On top of the global LRU mechanism explained above there are also two per-CPU lists which are used as buffers so the lock on the global LRU lists is taken less often. Every CPU has its own "free" list and "pending" list. When a new element is needed, the CPU local "free" list is consulted first. If it is empty, the algorithm attempts to transfer LOCAL_FREE_TARGET(typically 128) elements from the global "free" list to the local one. If the global "free" list does not have enough elements it will shrink the "inactive" list as described above. When, after shrinking, there are no new free elements, we iterate over all other CPUs and attempt to "steal" a free element from their local "free" lists. When this is not possible we resort to forcefully deleting the elements from the global list.

The local "pending" list stores newly added elements before they end up on the "active" list. The contents of the "pending" list are moved to the "active" list right before attempting to move elements from the global to the local "free" list.

When the BPF_F_NO_COMMON_LRU is set, every CPU gets its own 3-list LRU accounting and no per CPU buffers. The map keys and values are still shared between CPUs, unlike a per-CPU map.
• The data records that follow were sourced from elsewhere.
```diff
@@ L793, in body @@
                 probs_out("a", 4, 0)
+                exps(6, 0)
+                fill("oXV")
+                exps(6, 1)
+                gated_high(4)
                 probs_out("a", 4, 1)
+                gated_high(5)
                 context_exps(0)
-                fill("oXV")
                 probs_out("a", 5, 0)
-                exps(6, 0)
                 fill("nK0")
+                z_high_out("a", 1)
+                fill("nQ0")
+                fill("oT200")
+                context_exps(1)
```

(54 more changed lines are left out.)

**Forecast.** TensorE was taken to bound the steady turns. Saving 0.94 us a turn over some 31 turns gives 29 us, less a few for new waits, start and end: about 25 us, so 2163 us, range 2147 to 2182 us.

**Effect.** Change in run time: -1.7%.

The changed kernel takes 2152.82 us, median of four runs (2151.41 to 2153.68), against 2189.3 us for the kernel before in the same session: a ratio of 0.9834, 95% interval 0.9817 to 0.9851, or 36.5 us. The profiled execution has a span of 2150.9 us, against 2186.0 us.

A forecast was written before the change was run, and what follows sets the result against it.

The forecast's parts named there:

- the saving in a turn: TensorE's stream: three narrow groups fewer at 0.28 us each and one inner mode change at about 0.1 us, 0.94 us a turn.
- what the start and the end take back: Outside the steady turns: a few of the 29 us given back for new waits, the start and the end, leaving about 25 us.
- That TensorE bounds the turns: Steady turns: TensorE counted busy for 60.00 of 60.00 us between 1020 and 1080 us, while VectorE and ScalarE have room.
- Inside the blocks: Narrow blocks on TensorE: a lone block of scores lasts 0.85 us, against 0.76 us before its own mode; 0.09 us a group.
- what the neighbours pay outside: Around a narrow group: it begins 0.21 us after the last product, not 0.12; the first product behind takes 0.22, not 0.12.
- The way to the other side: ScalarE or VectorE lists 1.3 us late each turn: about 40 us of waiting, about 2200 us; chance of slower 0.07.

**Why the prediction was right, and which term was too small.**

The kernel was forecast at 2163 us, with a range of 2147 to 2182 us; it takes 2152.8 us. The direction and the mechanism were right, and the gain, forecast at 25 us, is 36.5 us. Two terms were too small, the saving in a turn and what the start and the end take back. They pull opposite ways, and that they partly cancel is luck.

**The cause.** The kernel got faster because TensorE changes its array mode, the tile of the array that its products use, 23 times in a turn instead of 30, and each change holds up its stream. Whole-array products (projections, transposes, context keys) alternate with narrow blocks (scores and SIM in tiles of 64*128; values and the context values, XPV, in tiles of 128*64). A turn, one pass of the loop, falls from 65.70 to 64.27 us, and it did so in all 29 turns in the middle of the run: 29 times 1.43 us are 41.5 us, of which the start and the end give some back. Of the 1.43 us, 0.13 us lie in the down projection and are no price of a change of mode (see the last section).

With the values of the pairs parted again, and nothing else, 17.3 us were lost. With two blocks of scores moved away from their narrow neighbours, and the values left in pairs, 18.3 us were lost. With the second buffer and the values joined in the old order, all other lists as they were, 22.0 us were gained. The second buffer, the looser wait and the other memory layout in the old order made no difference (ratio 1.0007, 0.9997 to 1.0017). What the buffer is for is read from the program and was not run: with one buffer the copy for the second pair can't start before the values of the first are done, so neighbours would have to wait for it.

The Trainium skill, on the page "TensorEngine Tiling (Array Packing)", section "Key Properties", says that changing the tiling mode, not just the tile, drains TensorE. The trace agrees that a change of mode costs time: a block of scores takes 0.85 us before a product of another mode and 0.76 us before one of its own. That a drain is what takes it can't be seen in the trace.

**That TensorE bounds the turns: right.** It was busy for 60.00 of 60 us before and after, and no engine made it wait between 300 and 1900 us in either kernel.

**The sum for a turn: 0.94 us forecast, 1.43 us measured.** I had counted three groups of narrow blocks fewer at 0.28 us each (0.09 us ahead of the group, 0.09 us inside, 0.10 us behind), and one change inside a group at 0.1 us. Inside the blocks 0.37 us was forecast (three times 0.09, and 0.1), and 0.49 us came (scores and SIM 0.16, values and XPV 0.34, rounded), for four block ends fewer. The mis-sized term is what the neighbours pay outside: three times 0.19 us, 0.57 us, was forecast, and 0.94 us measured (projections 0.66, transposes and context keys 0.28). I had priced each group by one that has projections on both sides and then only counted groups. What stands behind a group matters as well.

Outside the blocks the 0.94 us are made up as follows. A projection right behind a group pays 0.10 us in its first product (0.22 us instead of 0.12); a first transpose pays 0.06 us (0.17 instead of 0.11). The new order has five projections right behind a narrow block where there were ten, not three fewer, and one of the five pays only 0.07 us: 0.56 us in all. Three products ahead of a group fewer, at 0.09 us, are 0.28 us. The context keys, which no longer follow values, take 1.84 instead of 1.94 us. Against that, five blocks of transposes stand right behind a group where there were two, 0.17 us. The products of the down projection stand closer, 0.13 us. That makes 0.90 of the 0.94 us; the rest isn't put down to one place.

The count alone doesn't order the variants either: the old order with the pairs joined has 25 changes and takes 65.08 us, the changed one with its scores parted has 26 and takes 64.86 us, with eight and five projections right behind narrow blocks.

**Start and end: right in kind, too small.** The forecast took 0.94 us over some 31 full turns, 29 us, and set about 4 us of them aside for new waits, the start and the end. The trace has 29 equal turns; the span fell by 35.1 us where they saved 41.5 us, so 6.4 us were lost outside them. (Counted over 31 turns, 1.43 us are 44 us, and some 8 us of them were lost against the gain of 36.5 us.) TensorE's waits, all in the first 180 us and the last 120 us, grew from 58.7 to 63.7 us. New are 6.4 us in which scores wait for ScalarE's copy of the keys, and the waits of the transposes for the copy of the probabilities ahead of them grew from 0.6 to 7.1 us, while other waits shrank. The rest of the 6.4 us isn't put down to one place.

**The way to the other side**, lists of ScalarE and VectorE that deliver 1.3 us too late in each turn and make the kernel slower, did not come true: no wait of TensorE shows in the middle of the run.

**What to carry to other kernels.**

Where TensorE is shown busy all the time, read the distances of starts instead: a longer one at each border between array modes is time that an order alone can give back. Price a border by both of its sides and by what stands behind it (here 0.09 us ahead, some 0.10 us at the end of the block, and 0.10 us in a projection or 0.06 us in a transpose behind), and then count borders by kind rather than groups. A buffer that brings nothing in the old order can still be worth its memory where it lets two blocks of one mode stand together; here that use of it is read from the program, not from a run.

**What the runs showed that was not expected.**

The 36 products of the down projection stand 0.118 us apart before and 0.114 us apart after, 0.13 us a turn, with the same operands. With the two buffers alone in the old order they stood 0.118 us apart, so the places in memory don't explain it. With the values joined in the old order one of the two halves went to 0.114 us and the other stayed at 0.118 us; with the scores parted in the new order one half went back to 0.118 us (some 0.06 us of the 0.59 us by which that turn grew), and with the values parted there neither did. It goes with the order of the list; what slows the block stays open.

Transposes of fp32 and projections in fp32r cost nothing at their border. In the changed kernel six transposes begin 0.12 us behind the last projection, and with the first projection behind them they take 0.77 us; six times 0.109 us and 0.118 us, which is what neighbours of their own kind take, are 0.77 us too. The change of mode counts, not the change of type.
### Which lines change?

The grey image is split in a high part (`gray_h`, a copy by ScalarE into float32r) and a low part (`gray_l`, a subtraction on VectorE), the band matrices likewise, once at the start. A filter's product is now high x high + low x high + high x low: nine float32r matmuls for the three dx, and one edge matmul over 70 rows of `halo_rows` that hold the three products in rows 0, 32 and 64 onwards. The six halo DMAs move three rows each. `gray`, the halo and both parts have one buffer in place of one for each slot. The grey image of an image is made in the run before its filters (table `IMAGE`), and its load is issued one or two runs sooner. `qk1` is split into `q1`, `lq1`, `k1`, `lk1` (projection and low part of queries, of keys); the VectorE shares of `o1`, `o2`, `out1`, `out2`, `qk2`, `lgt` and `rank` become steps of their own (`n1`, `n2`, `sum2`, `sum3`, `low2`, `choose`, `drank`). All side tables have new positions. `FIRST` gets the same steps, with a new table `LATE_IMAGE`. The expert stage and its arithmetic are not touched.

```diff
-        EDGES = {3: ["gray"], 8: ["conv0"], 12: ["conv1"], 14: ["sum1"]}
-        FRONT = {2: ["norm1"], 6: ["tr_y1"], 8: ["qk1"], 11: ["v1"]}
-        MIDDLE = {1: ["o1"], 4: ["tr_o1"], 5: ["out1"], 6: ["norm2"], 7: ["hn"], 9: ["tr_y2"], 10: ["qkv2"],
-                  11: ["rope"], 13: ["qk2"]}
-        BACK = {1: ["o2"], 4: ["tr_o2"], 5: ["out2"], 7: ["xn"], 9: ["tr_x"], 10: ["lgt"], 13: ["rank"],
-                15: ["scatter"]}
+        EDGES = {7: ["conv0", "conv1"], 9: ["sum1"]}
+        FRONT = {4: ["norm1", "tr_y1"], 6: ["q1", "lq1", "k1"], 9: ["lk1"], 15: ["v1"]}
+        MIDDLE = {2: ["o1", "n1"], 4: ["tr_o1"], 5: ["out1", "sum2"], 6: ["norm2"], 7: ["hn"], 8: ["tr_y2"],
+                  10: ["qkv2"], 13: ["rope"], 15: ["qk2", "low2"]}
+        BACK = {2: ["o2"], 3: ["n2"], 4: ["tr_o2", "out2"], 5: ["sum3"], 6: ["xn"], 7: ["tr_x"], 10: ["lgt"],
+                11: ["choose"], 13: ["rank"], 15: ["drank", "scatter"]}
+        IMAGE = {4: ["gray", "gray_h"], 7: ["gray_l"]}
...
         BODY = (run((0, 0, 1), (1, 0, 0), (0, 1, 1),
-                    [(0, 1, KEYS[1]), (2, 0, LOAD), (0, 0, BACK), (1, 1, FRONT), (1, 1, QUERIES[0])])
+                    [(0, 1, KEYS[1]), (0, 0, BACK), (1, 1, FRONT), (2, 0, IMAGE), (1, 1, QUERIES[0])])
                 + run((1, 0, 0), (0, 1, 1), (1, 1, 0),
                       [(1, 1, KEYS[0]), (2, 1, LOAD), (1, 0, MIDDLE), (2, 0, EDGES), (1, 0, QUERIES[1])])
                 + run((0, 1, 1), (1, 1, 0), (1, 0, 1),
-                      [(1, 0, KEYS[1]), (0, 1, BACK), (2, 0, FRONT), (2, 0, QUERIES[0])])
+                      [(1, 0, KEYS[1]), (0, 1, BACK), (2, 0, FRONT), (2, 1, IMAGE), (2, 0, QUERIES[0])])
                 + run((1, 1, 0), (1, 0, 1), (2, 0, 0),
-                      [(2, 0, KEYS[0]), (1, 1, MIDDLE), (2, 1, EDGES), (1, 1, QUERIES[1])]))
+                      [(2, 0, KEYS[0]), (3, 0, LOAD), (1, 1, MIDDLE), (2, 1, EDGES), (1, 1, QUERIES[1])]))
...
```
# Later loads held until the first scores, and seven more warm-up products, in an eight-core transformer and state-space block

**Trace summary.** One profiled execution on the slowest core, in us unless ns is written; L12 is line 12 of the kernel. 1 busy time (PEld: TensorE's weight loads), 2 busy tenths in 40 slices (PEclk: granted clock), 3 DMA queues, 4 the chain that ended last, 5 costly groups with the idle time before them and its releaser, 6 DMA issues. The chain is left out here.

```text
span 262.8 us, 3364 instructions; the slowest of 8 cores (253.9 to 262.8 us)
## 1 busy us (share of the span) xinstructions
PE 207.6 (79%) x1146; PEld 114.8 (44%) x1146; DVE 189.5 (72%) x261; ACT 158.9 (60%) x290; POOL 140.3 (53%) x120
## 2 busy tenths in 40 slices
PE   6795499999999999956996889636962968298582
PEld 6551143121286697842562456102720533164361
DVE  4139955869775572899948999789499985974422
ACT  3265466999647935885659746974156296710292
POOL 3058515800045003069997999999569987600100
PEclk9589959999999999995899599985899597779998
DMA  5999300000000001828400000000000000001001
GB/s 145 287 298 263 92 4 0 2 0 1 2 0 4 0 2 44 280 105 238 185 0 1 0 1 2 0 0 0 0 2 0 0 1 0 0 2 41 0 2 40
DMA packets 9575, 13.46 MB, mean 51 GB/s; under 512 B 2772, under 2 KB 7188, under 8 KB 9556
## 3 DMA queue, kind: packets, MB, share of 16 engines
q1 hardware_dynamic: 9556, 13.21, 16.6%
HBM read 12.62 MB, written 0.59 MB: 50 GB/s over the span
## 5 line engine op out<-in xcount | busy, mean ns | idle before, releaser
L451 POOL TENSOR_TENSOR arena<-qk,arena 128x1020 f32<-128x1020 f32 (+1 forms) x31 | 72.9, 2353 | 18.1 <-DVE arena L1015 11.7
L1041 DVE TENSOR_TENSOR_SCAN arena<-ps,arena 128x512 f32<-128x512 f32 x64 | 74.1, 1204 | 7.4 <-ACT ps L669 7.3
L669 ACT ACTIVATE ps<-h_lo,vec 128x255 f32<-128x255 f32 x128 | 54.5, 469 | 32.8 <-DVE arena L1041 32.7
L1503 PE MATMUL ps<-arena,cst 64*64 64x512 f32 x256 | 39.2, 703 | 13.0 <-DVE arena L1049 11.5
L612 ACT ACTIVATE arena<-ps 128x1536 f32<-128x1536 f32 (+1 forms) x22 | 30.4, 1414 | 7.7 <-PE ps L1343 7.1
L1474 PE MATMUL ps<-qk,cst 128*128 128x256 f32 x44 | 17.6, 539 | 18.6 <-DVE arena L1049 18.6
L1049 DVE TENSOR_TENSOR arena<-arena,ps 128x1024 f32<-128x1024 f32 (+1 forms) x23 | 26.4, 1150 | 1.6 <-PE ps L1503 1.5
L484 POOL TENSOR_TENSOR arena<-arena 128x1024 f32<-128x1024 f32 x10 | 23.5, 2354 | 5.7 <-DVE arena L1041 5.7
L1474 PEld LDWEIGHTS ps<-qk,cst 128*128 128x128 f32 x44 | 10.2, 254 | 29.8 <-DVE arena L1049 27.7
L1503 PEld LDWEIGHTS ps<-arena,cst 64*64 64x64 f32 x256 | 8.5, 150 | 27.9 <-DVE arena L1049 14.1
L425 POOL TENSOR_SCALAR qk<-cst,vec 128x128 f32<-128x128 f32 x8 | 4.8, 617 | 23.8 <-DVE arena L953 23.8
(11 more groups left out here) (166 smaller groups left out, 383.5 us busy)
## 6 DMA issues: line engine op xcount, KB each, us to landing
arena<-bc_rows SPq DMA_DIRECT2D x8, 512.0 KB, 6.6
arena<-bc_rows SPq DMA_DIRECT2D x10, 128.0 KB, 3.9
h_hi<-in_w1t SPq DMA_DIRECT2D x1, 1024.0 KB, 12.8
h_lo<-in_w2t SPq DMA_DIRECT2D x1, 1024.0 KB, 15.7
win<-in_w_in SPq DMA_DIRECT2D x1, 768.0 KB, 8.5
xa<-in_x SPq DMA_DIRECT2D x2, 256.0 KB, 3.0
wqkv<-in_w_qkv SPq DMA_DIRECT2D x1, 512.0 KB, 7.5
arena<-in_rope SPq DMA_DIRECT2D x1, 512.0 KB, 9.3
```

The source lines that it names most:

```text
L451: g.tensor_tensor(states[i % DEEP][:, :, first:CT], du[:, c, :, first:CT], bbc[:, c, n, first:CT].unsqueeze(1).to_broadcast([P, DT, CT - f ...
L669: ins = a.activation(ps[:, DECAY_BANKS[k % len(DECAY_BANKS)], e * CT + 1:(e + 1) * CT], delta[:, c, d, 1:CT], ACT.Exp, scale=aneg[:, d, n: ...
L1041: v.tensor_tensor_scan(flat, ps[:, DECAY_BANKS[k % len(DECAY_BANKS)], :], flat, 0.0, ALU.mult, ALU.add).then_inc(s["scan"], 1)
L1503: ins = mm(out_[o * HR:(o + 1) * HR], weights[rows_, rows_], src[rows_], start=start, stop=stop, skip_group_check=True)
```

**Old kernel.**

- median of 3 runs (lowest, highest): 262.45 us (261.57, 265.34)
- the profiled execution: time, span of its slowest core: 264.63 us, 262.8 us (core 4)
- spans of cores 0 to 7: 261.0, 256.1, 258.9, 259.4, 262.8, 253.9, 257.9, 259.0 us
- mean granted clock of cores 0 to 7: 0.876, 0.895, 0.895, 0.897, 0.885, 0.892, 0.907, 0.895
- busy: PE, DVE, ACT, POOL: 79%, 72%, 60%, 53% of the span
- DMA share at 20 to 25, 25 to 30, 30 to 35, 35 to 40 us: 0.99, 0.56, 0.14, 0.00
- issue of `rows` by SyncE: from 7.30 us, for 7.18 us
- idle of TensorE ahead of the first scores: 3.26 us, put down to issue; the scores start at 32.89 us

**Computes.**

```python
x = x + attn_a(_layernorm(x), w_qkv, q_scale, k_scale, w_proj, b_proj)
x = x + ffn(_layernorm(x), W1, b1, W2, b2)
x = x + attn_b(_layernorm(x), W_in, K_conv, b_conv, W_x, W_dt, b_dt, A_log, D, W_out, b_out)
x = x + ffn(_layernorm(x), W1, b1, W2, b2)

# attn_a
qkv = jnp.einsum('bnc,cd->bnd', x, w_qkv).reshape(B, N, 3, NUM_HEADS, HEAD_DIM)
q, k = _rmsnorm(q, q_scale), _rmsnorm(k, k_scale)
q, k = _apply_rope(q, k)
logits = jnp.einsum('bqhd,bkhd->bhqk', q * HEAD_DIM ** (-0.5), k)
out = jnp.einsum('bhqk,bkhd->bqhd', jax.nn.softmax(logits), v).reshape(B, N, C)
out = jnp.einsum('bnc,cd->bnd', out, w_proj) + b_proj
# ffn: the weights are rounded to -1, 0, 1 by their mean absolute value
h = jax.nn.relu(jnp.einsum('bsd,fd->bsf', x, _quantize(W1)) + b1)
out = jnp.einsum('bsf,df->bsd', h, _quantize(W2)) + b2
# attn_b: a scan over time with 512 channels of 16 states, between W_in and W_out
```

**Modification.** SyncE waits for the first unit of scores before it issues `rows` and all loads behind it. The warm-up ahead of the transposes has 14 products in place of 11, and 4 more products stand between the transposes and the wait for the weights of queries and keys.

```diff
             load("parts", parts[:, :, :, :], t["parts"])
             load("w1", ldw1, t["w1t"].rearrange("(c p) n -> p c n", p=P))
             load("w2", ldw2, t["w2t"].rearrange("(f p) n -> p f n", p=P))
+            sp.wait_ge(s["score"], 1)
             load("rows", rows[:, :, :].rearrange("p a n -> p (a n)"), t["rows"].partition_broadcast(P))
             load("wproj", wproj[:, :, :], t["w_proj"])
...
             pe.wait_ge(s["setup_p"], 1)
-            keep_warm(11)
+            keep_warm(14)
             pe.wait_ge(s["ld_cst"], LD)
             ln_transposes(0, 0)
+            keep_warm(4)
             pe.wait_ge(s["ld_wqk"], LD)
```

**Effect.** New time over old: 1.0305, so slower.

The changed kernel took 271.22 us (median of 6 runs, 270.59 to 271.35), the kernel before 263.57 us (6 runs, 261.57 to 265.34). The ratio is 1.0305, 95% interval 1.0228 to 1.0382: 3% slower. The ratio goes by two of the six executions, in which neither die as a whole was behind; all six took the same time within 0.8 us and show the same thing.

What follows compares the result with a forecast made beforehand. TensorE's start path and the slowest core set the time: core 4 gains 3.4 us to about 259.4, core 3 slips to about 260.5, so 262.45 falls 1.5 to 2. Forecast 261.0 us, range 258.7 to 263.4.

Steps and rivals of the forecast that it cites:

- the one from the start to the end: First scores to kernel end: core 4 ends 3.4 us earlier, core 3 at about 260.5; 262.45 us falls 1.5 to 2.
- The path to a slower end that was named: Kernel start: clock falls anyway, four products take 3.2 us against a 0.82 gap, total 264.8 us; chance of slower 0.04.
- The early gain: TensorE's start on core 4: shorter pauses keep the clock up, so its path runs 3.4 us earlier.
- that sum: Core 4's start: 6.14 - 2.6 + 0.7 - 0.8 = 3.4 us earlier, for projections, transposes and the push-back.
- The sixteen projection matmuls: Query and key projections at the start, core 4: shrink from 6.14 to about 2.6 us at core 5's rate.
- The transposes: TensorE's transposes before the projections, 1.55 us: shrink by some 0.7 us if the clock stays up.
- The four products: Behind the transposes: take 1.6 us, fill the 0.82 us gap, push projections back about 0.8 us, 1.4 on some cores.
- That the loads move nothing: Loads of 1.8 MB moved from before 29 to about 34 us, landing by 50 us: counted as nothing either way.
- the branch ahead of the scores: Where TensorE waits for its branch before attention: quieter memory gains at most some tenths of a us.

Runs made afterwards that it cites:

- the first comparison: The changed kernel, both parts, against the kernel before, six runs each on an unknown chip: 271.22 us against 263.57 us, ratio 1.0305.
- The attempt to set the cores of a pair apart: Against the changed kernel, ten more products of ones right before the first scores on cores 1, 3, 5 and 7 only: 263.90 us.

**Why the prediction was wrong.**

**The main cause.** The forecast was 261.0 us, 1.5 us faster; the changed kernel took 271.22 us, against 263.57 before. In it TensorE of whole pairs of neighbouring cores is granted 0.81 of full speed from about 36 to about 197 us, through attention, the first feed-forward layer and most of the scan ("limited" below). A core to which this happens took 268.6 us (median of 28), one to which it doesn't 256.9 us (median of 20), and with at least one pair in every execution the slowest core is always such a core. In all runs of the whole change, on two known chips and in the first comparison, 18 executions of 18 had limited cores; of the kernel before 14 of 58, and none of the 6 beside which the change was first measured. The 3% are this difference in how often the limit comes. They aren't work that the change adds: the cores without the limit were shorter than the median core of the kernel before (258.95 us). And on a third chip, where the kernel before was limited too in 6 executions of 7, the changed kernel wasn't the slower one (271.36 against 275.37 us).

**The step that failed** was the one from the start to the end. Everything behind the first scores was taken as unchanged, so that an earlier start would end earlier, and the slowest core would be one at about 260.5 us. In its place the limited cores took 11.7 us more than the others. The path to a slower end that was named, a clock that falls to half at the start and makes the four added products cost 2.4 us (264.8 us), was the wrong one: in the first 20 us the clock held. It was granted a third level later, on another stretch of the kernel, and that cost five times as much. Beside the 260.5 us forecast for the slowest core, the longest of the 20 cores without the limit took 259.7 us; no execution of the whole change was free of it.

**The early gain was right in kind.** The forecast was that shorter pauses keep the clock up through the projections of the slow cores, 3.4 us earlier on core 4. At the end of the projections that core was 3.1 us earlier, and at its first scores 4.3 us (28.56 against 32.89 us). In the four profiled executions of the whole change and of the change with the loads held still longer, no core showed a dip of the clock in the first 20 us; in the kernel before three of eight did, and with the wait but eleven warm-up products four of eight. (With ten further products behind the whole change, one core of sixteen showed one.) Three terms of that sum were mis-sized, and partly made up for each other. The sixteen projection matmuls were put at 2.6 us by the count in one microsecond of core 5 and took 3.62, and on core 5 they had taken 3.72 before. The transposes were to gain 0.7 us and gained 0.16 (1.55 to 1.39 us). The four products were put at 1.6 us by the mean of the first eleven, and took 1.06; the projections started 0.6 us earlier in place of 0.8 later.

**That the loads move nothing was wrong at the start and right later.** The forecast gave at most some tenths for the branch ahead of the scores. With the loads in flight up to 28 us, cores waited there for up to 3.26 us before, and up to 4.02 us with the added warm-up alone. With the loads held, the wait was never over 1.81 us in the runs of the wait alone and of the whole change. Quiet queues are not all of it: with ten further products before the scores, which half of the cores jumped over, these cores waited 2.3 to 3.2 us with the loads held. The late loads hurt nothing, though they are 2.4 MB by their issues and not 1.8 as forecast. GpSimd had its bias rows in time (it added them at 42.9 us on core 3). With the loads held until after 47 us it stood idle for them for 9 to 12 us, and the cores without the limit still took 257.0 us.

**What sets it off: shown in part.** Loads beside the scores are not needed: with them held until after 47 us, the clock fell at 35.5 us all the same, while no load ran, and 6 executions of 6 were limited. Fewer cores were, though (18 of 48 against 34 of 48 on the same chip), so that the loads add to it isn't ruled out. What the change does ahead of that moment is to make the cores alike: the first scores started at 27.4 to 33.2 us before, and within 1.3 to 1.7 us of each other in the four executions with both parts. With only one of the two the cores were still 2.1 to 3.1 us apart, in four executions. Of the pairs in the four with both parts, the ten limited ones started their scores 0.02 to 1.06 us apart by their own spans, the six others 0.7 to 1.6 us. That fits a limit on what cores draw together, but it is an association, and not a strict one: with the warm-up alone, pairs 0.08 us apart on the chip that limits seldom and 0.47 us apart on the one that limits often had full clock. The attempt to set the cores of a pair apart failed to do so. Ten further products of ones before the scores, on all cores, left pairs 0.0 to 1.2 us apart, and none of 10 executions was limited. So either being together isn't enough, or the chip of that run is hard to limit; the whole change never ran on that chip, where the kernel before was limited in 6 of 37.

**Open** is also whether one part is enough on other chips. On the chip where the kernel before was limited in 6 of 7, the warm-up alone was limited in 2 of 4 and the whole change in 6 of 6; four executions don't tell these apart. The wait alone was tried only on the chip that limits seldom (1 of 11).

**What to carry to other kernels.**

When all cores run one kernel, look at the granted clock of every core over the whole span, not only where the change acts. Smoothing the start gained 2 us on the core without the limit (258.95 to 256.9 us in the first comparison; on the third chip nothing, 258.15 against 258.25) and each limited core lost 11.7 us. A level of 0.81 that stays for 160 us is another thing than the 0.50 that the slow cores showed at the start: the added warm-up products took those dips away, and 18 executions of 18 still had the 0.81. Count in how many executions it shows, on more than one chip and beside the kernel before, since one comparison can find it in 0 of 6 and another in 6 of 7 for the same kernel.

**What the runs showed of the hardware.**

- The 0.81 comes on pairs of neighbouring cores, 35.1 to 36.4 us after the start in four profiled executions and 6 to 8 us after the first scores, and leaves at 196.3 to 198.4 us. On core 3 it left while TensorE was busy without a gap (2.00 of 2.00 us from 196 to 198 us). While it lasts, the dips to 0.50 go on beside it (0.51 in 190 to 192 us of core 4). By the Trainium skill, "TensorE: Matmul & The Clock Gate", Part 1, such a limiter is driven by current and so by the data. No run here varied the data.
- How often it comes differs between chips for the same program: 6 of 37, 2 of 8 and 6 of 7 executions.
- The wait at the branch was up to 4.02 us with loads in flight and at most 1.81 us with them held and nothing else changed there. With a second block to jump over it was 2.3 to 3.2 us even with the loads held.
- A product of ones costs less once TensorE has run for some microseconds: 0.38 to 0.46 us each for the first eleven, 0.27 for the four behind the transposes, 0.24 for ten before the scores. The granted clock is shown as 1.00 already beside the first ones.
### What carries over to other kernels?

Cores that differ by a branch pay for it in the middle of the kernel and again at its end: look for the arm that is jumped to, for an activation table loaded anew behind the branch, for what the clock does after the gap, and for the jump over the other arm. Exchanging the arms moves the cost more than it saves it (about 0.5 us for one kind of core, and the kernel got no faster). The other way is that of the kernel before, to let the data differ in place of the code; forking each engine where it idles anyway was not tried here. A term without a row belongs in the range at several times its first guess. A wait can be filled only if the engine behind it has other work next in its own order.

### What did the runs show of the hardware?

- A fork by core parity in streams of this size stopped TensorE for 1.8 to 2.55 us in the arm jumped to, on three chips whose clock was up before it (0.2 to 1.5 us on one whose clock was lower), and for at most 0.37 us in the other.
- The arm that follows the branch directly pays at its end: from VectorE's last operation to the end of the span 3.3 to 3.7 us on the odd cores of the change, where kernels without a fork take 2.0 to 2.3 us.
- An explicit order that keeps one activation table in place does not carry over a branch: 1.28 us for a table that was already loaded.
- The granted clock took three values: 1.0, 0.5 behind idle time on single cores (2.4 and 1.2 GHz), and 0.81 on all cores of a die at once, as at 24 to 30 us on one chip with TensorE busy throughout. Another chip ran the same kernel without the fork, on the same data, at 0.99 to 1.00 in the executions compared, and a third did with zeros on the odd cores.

But the LRU accounting is done per CPU. This means that a CPU will only ever evict elements that it has added in the first place. This mode is mostly intended for maximum performance in cases where related requests are handled by the same CPU such as traffic for the same 5-tuple in a network application.

Attributes

While the size of the key and value are essentially unrestricted both value_size and key_size must be at least larger than zero and their combined size plus implementation overhead no larger than KMALLOC_MAX_SIZE. KMALLOC_MAX_SIZE is the maximum size which can be allocated by the kernel memory allocator, its exact value being dependant on a number of factors. If this edge case is hit a -E2BIG error number is returned to the map create syscall.

Syscall commands

The following syscall commands work with this map type:

Helper functions

The following helper functions work with this map type:

Flags

The following flags are supported by this map type.

BPF_F_NO_COMMON_LRU

v4.10

When set, every CPU gets its own LRU accounting which increases performance but also makes evictions less accurate.

BPF_F_NUMA_NODE

v4.14

When set, the numa_node attribute is respected during map creation.

BPF_F_RDONLY

v4.15

Setting this flag will make it so the map can only be read via the syscall interface, but not written to.

For details please check the generic description.

BPF_F_WRONLY

v4.15

Setting this flag will make it so the map can only be written to via the syscall interface, but not read from.

For details please check the generic description.

BPF_F_ZERO_SEED

v5.0

Setting this flag will initialize the hash table with a seed of 0.

The hashing algorithm used by the hash table is seeded with a random number by default. This seeding is meant as a mitigation against Denial of Service attacks which could exploit the predictability of hashing implementations.

This random seed makes hash map operations inherently random in access time. This flag was introduced to make performance evaluation more consistent.

Warning

It is not recommended to use this flag in production due to the vulnerability to Denial of Service attacks.

Info

Only users with the CAP_SYS_ADMIN capability can use this flag, CAP_BPF is not enough due to the security risk associated with the flag.

BPF_F_RDONLY_PROG

v5.2

Setting this flag will make it so the map can only be read via helper functions, but not written to.

For details please check the generic description.

BPF_F_WRONLY_PROG

v5.2

Setting this flag will make it so the map can only be written to via helper functions, but not read from.

For details please check the generic description.